TASK REQUIREMENTS =
If a line in the entries contains the string "passes", include that line in your answer.

RECORDS SHOWN =
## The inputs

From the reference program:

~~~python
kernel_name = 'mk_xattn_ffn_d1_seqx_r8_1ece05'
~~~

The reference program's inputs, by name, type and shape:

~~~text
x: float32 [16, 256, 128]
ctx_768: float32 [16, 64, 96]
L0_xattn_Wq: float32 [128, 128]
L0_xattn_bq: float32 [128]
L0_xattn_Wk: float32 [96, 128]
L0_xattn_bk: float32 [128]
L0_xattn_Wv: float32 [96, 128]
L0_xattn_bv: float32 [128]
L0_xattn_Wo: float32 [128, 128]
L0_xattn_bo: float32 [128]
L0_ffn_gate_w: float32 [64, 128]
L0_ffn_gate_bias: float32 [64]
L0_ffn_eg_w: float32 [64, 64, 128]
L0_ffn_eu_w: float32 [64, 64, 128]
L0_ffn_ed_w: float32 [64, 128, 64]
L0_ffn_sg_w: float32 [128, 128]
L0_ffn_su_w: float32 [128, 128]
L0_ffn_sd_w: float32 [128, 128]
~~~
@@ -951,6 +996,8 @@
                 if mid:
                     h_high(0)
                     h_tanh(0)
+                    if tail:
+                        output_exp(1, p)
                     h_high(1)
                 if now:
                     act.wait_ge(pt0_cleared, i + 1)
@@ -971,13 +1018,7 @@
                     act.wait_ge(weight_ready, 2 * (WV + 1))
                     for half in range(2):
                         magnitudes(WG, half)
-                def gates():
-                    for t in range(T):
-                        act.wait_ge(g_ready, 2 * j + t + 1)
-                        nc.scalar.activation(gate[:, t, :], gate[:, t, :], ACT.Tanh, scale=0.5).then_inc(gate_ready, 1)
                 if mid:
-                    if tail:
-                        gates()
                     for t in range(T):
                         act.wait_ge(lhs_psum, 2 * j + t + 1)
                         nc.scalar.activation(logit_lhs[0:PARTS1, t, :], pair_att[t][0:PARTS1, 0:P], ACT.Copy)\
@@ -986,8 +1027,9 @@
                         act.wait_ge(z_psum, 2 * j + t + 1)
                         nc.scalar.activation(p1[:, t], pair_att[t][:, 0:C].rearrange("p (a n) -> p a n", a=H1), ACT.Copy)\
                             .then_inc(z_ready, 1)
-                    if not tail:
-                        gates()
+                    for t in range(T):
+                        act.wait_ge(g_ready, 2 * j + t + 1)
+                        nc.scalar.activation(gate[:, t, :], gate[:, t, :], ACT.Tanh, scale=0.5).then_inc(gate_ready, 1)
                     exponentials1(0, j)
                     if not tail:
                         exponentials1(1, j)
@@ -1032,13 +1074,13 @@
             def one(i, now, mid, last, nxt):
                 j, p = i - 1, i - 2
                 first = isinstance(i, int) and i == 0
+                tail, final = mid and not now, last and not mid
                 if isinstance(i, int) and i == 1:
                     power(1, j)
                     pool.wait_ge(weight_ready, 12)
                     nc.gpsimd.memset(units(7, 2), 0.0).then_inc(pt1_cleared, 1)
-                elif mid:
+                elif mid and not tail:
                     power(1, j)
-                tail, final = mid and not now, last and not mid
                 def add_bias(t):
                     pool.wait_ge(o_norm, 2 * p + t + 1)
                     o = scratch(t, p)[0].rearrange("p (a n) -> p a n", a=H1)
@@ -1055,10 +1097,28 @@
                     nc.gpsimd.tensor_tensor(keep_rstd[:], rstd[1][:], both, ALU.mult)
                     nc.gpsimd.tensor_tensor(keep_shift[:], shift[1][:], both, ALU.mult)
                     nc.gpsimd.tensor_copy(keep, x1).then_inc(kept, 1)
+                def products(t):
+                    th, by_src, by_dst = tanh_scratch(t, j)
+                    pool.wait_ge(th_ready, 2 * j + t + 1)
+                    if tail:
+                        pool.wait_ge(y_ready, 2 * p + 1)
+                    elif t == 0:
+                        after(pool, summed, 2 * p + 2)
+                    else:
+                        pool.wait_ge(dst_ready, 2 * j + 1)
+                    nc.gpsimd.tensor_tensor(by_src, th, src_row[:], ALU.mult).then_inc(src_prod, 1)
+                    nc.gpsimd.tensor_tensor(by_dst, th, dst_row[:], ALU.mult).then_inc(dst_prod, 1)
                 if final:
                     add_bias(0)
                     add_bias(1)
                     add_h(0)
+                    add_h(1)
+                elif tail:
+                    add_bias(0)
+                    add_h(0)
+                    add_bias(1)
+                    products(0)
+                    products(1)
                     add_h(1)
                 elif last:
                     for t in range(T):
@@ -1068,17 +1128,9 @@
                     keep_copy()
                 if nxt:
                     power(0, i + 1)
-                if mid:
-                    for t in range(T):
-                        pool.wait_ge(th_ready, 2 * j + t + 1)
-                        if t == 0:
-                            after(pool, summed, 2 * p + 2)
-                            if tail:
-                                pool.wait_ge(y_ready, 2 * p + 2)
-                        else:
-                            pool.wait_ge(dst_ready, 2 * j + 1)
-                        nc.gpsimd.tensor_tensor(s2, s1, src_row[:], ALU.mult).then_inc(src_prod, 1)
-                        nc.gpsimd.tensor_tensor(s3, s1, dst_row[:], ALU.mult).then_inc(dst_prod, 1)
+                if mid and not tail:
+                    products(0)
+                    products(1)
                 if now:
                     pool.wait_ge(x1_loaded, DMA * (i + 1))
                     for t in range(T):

--

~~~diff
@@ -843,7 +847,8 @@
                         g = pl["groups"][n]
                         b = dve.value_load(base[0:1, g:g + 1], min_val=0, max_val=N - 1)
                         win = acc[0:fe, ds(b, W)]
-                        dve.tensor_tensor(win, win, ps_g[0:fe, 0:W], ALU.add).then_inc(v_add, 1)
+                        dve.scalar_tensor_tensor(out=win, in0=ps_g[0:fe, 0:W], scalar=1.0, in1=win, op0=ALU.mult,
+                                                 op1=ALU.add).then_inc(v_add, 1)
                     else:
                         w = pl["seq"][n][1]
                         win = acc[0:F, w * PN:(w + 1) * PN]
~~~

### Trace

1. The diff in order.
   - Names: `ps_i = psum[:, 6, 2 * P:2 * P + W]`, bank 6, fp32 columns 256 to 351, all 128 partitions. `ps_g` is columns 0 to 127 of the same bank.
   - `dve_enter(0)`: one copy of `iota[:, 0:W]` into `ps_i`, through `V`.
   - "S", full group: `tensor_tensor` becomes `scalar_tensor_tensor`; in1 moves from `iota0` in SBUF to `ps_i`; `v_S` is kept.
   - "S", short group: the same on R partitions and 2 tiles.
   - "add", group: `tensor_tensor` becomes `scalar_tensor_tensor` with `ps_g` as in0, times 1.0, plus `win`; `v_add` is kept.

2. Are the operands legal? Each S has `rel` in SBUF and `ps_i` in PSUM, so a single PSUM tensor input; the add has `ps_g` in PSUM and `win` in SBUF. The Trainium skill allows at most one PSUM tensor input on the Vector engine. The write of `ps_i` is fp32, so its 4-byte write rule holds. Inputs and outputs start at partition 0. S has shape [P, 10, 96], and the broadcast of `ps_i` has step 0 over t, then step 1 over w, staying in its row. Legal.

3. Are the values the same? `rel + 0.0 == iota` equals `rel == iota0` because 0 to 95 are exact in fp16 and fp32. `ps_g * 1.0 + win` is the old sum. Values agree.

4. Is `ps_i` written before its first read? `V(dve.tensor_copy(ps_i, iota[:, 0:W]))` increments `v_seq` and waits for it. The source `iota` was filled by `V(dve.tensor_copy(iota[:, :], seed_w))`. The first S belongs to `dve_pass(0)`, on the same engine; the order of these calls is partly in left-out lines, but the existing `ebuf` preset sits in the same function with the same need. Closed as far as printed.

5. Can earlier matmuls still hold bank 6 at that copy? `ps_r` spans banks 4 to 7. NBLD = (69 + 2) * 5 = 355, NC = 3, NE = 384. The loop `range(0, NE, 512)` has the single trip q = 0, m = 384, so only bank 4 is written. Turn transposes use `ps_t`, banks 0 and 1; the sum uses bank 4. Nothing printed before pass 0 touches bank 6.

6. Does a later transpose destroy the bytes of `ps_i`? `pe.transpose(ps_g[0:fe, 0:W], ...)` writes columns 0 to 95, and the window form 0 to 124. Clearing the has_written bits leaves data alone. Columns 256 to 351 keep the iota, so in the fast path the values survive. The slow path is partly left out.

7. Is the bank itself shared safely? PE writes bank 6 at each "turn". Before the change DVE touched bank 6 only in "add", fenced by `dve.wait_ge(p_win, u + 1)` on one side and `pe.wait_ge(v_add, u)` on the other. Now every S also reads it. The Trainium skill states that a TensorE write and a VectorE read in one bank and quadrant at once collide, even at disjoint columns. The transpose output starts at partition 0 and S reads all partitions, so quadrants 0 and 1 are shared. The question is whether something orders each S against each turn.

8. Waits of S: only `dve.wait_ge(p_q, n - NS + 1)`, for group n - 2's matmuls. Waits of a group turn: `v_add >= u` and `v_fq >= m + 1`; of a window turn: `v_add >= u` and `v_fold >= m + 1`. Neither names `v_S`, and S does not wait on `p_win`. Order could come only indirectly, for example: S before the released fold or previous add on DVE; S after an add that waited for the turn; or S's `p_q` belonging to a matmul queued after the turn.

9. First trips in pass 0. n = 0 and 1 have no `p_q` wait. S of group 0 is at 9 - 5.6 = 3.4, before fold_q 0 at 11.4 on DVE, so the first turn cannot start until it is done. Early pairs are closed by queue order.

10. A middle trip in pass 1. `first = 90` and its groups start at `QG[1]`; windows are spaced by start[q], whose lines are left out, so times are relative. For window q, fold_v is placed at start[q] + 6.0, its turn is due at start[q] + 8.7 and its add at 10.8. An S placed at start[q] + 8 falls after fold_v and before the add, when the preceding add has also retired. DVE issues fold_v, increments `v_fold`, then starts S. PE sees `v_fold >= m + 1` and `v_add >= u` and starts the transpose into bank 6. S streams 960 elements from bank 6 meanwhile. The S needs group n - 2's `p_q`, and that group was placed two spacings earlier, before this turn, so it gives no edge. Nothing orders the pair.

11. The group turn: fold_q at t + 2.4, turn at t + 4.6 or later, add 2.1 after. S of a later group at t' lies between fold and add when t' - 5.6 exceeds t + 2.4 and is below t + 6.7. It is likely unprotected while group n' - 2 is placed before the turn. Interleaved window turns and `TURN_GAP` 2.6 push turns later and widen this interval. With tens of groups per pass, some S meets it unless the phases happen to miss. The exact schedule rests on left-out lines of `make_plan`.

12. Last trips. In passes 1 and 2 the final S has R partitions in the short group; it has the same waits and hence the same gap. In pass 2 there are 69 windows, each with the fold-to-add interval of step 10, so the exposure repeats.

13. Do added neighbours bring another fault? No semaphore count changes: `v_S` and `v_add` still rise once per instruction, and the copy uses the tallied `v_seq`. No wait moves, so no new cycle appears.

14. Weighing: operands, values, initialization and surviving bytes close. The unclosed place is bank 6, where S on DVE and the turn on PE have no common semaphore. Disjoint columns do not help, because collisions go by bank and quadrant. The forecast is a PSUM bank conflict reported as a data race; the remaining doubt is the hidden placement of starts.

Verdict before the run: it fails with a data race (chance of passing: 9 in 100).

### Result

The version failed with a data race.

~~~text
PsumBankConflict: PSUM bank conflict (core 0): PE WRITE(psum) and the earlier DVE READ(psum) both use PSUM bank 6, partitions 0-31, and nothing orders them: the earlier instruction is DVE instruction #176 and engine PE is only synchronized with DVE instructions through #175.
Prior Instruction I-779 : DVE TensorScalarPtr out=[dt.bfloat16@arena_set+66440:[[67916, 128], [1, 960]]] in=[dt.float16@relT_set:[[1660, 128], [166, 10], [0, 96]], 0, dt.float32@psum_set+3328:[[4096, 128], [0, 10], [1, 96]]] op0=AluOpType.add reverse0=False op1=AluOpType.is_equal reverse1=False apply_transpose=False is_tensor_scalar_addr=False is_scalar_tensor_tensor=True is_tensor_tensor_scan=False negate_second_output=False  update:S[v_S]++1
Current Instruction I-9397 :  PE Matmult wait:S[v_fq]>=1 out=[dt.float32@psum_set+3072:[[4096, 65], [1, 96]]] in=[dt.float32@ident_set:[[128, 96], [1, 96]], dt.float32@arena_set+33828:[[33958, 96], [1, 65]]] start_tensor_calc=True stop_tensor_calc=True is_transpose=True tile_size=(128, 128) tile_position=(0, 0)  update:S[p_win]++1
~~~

--

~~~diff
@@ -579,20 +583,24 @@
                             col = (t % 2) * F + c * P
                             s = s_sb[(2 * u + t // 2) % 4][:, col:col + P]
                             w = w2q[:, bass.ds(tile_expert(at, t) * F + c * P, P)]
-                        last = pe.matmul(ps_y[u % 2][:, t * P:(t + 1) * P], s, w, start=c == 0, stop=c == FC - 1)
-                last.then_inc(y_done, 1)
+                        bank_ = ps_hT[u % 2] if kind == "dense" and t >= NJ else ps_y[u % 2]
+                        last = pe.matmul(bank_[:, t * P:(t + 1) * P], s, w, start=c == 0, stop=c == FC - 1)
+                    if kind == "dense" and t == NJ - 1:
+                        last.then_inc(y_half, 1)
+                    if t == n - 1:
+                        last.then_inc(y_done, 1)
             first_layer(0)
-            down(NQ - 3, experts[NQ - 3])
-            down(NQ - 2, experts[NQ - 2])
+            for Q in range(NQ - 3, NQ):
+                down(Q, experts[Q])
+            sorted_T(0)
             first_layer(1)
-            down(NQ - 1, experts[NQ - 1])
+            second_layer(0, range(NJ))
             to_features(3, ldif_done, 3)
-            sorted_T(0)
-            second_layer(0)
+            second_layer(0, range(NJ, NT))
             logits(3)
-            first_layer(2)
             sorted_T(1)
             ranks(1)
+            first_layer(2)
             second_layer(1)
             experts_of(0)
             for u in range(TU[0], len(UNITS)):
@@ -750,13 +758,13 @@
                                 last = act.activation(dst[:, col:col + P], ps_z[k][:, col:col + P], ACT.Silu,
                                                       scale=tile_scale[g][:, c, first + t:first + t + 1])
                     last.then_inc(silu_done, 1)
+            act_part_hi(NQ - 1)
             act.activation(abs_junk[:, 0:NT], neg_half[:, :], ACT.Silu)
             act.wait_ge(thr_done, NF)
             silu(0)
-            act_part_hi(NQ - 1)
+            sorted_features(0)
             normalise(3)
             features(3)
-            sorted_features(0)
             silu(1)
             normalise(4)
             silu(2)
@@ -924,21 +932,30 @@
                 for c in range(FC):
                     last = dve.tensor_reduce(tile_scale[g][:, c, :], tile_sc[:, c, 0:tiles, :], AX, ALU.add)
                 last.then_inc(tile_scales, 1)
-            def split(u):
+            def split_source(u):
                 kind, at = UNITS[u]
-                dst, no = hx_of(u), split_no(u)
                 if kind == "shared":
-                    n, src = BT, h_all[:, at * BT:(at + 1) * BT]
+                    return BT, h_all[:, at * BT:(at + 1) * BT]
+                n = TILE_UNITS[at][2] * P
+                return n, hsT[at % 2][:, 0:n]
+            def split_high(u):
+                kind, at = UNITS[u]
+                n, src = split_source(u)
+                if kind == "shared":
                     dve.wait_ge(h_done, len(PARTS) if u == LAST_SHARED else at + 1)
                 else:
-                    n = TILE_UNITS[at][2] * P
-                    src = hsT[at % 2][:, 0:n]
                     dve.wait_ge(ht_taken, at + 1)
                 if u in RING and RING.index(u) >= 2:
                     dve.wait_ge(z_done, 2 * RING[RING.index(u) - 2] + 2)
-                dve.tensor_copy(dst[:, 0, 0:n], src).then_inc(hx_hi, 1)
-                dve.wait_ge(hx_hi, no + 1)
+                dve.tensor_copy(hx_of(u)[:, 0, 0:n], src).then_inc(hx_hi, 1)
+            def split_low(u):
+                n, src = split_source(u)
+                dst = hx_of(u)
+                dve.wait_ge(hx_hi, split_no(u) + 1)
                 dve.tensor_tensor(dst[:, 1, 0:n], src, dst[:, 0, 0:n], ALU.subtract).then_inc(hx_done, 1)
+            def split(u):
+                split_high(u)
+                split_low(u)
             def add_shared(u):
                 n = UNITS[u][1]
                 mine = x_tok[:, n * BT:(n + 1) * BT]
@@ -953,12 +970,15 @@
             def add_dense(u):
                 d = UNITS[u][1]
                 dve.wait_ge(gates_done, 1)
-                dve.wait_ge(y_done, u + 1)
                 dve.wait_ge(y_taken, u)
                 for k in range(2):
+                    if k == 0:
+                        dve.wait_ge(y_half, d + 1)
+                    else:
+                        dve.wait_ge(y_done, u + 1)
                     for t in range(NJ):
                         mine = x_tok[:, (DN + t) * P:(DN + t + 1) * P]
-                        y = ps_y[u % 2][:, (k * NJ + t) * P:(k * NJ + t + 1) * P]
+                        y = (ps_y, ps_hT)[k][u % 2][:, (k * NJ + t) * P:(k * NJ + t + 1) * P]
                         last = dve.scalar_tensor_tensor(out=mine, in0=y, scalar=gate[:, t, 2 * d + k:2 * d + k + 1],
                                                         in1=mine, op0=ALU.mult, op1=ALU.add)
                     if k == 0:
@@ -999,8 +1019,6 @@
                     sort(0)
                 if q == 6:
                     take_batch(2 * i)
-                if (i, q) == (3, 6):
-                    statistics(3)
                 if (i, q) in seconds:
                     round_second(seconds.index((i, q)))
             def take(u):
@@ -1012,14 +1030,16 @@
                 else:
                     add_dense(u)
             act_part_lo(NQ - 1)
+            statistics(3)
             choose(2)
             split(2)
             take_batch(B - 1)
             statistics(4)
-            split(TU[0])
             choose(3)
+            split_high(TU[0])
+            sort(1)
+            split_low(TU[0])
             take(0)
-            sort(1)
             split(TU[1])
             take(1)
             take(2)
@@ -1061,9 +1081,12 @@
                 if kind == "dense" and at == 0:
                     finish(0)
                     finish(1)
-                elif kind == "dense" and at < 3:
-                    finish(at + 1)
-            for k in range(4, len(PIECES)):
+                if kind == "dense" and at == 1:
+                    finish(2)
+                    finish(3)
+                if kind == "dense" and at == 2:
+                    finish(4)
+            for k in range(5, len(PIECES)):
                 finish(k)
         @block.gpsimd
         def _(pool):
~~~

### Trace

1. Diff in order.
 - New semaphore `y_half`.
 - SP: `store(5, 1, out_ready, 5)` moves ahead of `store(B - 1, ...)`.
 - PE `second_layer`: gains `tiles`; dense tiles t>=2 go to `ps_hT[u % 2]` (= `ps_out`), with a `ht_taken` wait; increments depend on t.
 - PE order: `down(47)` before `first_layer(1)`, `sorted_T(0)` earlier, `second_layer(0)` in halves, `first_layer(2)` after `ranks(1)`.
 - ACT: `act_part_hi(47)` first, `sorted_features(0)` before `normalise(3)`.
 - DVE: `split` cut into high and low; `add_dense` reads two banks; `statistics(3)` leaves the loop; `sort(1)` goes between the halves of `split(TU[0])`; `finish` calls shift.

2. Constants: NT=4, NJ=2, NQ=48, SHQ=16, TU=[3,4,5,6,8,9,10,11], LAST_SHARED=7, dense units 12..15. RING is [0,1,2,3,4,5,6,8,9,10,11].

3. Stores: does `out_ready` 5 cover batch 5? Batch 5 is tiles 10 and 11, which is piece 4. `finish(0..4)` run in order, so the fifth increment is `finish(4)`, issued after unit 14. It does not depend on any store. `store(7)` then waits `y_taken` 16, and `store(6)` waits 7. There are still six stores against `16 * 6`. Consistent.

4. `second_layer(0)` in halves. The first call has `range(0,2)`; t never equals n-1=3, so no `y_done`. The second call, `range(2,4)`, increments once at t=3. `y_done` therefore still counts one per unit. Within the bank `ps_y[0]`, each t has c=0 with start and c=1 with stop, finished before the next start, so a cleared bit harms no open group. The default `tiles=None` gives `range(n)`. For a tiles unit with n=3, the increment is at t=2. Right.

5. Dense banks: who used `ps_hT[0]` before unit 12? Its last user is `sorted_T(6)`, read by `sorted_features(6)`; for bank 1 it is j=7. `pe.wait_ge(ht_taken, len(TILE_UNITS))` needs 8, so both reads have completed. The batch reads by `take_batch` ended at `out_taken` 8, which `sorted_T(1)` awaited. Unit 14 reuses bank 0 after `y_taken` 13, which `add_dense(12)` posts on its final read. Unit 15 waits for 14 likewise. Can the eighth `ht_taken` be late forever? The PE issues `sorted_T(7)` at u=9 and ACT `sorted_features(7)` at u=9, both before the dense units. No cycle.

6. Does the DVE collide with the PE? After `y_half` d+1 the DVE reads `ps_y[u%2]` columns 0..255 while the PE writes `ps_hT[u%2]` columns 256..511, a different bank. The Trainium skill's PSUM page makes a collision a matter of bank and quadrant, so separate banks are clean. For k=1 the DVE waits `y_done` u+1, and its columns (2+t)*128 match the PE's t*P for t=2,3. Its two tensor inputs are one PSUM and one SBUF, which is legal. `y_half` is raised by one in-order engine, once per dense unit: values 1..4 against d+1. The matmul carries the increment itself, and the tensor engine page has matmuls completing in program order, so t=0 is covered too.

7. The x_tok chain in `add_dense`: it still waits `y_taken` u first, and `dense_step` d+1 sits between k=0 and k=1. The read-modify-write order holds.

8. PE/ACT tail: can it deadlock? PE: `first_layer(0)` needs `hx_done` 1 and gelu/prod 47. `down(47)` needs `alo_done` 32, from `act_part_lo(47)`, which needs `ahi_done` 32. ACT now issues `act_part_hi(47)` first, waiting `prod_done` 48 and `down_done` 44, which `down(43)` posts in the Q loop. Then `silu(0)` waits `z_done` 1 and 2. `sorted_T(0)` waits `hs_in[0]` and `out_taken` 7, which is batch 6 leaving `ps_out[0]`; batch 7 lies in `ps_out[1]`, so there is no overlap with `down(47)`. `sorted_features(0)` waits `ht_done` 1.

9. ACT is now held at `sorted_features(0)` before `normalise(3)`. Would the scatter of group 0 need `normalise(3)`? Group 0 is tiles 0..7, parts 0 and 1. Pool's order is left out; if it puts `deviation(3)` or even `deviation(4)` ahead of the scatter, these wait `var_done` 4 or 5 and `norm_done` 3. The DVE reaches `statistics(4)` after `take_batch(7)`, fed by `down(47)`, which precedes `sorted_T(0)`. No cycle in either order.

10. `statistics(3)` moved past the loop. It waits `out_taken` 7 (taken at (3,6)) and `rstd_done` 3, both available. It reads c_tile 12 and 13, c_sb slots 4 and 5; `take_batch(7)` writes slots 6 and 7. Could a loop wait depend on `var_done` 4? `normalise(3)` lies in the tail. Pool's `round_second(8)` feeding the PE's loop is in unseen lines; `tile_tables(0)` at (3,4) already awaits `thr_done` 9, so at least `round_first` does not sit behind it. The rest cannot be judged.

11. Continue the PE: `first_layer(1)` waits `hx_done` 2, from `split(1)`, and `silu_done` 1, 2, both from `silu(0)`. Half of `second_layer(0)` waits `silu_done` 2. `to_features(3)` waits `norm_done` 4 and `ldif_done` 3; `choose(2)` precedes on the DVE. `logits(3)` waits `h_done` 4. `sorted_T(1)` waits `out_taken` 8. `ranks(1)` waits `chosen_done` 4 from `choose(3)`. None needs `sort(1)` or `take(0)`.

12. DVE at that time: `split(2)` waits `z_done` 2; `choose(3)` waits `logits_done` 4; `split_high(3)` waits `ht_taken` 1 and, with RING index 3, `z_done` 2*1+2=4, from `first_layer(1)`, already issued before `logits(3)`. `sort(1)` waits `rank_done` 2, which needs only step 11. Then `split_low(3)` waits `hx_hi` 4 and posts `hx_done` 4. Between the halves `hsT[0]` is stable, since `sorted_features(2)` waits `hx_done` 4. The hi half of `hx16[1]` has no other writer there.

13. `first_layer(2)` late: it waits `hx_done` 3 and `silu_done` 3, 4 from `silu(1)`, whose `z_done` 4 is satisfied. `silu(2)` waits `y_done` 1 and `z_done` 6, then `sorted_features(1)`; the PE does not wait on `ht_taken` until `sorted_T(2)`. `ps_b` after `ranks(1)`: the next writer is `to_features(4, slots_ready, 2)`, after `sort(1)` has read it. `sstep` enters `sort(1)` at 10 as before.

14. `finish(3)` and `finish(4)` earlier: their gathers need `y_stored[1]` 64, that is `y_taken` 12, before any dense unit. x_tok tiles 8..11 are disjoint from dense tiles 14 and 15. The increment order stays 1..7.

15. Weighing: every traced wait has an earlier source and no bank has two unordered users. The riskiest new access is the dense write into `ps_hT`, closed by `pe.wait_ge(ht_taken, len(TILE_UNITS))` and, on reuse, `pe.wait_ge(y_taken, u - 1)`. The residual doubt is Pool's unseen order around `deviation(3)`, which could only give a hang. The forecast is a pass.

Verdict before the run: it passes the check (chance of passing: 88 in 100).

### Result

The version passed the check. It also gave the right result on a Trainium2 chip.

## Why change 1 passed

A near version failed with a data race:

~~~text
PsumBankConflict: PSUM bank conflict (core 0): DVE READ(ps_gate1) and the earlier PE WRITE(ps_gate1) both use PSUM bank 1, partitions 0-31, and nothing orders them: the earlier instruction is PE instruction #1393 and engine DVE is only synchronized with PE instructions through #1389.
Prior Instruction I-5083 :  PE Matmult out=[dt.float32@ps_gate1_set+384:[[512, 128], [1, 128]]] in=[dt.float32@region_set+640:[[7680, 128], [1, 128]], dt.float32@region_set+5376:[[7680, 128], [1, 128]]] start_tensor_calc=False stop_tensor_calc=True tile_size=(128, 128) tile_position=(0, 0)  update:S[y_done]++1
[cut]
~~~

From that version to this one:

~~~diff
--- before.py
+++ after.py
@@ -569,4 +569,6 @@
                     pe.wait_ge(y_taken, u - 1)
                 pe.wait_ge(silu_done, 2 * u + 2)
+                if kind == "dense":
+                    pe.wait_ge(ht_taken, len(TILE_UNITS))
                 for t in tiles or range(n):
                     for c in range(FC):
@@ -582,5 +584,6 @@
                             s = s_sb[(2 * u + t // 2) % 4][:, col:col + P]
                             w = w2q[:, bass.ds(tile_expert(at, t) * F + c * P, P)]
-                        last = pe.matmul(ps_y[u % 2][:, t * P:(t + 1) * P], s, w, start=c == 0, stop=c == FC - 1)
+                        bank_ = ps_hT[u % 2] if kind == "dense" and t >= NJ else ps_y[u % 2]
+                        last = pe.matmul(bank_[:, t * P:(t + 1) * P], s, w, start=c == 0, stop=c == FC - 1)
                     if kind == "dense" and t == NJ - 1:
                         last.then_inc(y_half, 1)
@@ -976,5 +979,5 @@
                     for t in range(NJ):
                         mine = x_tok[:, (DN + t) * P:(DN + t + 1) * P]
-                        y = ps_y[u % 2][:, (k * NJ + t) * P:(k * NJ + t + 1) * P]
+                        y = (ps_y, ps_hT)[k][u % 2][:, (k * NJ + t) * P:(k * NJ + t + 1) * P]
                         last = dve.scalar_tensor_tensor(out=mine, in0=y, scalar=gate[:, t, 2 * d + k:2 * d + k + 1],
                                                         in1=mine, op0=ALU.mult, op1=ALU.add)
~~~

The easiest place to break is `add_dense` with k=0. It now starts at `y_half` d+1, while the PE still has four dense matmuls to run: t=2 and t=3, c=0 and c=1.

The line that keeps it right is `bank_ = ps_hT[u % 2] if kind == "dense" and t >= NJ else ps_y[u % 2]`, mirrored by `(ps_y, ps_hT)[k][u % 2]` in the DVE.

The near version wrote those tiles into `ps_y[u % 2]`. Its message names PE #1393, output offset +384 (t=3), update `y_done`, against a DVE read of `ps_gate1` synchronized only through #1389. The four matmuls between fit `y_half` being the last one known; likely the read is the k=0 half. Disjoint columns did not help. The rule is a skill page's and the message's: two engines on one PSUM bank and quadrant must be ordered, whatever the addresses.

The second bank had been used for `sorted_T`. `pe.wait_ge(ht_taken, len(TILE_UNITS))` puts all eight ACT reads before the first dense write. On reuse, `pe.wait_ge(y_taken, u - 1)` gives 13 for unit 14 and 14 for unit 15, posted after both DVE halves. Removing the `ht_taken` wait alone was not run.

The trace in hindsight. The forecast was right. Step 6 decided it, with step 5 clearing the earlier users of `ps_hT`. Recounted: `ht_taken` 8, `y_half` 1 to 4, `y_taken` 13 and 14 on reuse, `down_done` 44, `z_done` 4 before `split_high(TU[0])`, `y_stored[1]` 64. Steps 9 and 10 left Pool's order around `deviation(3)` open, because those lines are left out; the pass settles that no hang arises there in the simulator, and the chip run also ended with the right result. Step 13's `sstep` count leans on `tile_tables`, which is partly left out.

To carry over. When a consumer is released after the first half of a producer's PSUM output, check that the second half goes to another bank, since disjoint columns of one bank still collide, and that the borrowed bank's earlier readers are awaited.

ANSWER BELOW =
12. Last trips. In passes 1 and 2 the final S has R partitions in the short group; it has the same waits and hence the same gap. In pass 2 there are 69 windows, each with the fold-to-add interval of step 10, so the exposure repeats.
Verdict before the run: it passes the check (chance of passing: 88 in 100).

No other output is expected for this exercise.